In its latest quarterly review, though, it reached out to an area of technology that has so far been reserved for financial technologists and speculators pushing libertarian philosophies. The bank’s paper on cryptocurrencies is a great explainer on how cryptocurrencies intersect with central banks, a topic that’s gaining currency as institutions from the Bank of England to the Monetary Authority of Singapore try to digitize cash using blockchain technology.

The BIS paper lays out the two main uses for a central bank-issued cryptocurrency: It could be a type of decentralized digital cash for consumers; or a tool to streamline settlements of transactions between financial institutions. The authors, Morten Linnemann Bech, from the bank’s committee on payments and market infrastructures, and Rodney Garratt, a professor of economics at the University of California, Santa Barbara, use a “money flower” schematic to disentangle the myriad terms that people throw around when they talk about digital currencies and payments.

The past, present, and future of money.
The past, present, and future of money.
Image: Bank for International Settlements

The BIS paper shows that a central bank-issued cryptocurrency could well be a way to digitize cash, while crucially preserving the privacy of users, which cash already does.
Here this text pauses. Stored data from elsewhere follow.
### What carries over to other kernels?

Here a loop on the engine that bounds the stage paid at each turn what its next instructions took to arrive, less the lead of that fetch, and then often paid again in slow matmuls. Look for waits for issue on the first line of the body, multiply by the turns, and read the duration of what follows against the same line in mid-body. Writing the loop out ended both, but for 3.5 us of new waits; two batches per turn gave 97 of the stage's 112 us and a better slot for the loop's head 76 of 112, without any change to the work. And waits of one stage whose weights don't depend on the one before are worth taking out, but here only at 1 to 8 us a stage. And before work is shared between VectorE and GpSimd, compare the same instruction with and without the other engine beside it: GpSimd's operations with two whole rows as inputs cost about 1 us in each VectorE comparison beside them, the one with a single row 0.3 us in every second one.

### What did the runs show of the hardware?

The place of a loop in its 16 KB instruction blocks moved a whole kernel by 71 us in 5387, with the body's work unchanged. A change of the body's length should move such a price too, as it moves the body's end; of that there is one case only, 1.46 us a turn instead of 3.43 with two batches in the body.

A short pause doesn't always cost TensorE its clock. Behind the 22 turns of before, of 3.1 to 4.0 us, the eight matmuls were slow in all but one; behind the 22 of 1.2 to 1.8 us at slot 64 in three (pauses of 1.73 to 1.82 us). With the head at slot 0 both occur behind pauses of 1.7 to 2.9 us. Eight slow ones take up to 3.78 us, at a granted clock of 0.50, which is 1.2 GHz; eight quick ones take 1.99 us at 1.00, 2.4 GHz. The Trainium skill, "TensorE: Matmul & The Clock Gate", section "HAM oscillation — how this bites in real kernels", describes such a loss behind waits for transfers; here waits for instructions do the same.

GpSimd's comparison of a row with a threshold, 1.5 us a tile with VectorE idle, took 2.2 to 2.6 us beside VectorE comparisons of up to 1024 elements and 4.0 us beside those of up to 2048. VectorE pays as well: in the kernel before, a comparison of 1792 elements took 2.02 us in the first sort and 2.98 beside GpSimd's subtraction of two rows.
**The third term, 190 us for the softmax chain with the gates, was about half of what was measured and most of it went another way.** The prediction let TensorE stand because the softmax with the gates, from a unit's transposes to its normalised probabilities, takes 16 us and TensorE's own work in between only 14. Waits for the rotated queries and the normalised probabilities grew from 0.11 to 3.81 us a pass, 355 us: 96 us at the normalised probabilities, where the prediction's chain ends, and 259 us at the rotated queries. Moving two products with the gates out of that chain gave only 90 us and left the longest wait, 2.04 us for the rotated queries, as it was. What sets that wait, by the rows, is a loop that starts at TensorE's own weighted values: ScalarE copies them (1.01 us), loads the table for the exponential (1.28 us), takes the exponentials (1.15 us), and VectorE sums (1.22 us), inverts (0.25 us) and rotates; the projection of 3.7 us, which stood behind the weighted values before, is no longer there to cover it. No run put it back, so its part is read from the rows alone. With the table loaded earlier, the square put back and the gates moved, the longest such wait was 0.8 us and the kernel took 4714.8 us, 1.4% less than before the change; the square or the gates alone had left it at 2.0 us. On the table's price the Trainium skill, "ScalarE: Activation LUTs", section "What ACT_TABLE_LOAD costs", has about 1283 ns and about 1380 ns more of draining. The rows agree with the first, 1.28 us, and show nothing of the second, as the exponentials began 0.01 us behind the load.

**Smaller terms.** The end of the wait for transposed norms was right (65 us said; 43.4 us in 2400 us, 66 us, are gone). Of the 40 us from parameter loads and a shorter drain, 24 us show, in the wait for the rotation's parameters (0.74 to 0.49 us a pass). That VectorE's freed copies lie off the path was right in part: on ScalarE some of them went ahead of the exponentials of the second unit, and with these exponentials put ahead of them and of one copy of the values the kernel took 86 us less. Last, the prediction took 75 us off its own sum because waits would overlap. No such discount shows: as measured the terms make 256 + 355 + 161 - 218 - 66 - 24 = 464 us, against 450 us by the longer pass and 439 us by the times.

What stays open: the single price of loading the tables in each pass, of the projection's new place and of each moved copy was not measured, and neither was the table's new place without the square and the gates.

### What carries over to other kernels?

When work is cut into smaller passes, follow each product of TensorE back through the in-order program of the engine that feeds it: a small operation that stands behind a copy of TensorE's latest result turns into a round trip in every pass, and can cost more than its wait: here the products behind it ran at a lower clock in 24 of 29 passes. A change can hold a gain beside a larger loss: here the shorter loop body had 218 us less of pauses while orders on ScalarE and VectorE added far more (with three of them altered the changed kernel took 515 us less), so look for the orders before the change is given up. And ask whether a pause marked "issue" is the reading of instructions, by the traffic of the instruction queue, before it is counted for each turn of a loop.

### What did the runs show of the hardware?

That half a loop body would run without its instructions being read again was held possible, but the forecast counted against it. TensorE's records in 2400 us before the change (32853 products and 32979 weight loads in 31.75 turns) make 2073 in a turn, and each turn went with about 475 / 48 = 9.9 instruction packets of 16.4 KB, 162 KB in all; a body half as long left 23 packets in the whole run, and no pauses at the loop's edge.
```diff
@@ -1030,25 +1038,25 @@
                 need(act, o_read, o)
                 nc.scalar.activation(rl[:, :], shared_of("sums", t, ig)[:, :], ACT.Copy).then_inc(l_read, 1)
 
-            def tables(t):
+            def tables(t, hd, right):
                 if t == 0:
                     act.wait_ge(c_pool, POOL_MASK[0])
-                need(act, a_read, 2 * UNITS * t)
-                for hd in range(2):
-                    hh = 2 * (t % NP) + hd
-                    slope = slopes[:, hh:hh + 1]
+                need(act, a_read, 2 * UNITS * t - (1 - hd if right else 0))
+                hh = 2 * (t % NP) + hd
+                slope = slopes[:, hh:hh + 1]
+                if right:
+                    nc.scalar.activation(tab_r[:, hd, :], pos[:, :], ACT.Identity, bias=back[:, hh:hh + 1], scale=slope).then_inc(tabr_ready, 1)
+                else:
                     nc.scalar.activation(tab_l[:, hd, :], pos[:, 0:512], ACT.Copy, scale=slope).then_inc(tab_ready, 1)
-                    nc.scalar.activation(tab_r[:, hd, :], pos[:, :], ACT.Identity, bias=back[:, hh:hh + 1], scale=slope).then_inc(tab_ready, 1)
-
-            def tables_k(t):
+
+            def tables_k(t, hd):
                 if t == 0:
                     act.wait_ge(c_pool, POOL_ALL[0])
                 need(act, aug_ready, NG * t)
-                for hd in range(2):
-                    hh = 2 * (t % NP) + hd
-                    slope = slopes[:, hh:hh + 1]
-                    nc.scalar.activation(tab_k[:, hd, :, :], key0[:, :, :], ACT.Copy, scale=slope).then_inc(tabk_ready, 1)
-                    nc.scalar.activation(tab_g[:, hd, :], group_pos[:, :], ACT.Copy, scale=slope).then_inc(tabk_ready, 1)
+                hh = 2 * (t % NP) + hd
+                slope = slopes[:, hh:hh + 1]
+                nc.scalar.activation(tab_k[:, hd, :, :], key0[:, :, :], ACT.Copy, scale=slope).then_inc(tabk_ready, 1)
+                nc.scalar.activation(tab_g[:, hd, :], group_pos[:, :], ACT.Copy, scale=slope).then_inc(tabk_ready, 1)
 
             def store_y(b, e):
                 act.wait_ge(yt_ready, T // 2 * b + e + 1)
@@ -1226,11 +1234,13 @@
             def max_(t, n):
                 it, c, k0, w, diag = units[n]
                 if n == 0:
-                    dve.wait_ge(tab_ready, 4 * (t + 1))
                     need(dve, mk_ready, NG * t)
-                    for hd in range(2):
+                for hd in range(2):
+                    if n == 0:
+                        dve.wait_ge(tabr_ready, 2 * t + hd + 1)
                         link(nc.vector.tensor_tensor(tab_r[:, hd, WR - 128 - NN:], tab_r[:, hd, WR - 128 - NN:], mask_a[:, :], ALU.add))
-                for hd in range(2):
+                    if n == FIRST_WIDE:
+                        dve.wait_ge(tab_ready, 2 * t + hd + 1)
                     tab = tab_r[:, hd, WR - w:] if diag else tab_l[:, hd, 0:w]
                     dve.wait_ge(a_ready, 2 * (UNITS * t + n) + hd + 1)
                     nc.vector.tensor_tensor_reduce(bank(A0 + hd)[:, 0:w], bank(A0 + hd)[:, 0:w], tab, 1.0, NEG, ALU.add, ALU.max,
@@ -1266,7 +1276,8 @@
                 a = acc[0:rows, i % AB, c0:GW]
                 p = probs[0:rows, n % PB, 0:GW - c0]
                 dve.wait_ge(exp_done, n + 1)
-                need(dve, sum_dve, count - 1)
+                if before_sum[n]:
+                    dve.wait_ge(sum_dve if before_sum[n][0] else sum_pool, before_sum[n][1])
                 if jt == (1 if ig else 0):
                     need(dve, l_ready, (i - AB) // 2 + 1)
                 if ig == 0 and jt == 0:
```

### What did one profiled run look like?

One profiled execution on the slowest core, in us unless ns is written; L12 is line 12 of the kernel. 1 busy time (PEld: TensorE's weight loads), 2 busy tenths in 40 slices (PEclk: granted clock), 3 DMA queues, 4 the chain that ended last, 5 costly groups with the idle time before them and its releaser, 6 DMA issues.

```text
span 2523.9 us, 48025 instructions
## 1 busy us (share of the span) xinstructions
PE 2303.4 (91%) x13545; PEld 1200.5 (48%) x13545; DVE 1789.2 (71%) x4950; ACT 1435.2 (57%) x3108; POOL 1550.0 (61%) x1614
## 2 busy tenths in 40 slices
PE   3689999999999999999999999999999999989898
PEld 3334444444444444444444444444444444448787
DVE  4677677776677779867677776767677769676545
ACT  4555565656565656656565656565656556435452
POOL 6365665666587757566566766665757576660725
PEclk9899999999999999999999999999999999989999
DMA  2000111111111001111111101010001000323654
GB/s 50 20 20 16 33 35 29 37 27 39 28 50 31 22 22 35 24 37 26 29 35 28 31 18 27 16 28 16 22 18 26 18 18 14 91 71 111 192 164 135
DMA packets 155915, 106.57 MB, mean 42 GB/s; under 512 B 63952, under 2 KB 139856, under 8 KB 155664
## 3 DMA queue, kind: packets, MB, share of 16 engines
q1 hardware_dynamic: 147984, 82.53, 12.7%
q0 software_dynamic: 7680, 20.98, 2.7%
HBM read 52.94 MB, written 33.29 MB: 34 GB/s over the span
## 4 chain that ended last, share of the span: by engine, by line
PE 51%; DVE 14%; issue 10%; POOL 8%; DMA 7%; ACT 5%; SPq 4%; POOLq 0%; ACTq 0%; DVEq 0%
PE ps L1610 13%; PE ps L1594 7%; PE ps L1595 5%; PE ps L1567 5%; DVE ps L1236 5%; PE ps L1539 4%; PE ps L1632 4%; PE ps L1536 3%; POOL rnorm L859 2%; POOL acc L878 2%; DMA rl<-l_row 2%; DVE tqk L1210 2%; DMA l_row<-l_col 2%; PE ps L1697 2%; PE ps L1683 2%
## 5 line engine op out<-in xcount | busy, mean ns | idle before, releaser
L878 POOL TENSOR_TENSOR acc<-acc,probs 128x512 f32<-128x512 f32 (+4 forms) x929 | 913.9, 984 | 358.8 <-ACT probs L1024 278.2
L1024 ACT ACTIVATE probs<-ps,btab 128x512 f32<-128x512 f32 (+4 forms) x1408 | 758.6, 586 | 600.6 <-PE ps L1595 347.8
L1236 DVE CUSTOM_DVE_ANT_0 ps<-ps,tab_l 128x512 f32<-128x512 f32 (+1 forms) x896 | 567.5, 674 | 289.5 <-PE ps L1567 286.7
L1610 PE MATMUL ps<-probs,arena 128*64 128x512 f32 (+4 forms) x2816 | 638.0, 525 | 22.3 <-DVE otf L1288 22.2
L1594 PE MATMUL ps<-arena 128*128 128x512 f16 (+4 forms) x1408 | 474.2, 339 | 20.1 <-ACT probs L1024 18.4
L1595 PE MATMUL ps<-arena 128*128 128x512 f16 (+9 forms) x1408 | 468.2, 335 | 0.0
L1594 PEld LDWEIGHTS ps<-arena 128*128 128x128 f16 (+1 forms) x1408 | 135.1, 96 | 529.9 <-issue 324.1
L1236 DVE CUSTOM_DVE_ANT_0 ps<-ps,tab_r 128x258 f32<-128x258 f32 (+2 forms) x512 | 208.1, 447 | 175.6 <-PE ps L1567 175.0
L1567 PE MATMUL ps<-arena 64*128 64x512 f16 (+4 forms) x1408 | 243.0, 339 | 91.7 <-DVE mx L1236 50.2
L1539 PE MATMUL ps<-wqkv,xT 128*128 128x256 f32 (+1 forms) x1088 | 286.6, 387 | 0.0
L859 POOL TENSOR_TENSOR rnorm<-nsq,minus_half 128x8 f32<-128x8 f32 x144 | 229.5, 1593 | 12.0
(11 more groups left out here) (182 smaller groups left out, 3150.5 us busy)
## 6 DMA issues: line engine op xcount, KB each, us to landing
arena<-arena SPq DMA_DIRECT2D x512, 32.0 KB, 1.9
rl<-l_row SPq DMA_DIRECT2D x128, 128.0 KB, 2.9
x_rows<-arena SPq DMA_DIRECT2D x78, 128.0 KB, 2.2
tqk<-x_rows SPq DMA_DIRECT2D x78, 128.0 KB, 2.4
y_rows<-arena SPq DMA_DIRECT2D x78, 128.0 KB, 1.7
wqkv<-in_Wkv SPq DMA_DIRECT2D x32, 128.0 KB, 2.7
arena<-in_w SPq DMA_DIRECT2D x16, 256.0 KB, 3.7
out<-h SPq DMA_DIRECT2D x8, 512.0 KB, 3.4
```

If central banks issue digital cash this way, it would cut out commercial banks, who are currently intermediaries for consumers to obtain central bank-issued money.

This “retail” use of a central bank digital currency is particularly pressing in countries with rapidly falling cash usage, such as Sweden, the authors say. Central banks also have good reason to use a digital currency in the wonkier, “wholesale” context, where it’s used exclusively by other banks. This would upgrade payment systems that will soon be obsolete, and which depend on database designs that are “no longer fit for purpose,” the authors write.

In any case, central banks must reckon with digital currencies: ”All central banks may eventually have to decide whether issuing retail or wholesale [digital currencies] makes sense in their own context,” the authors write.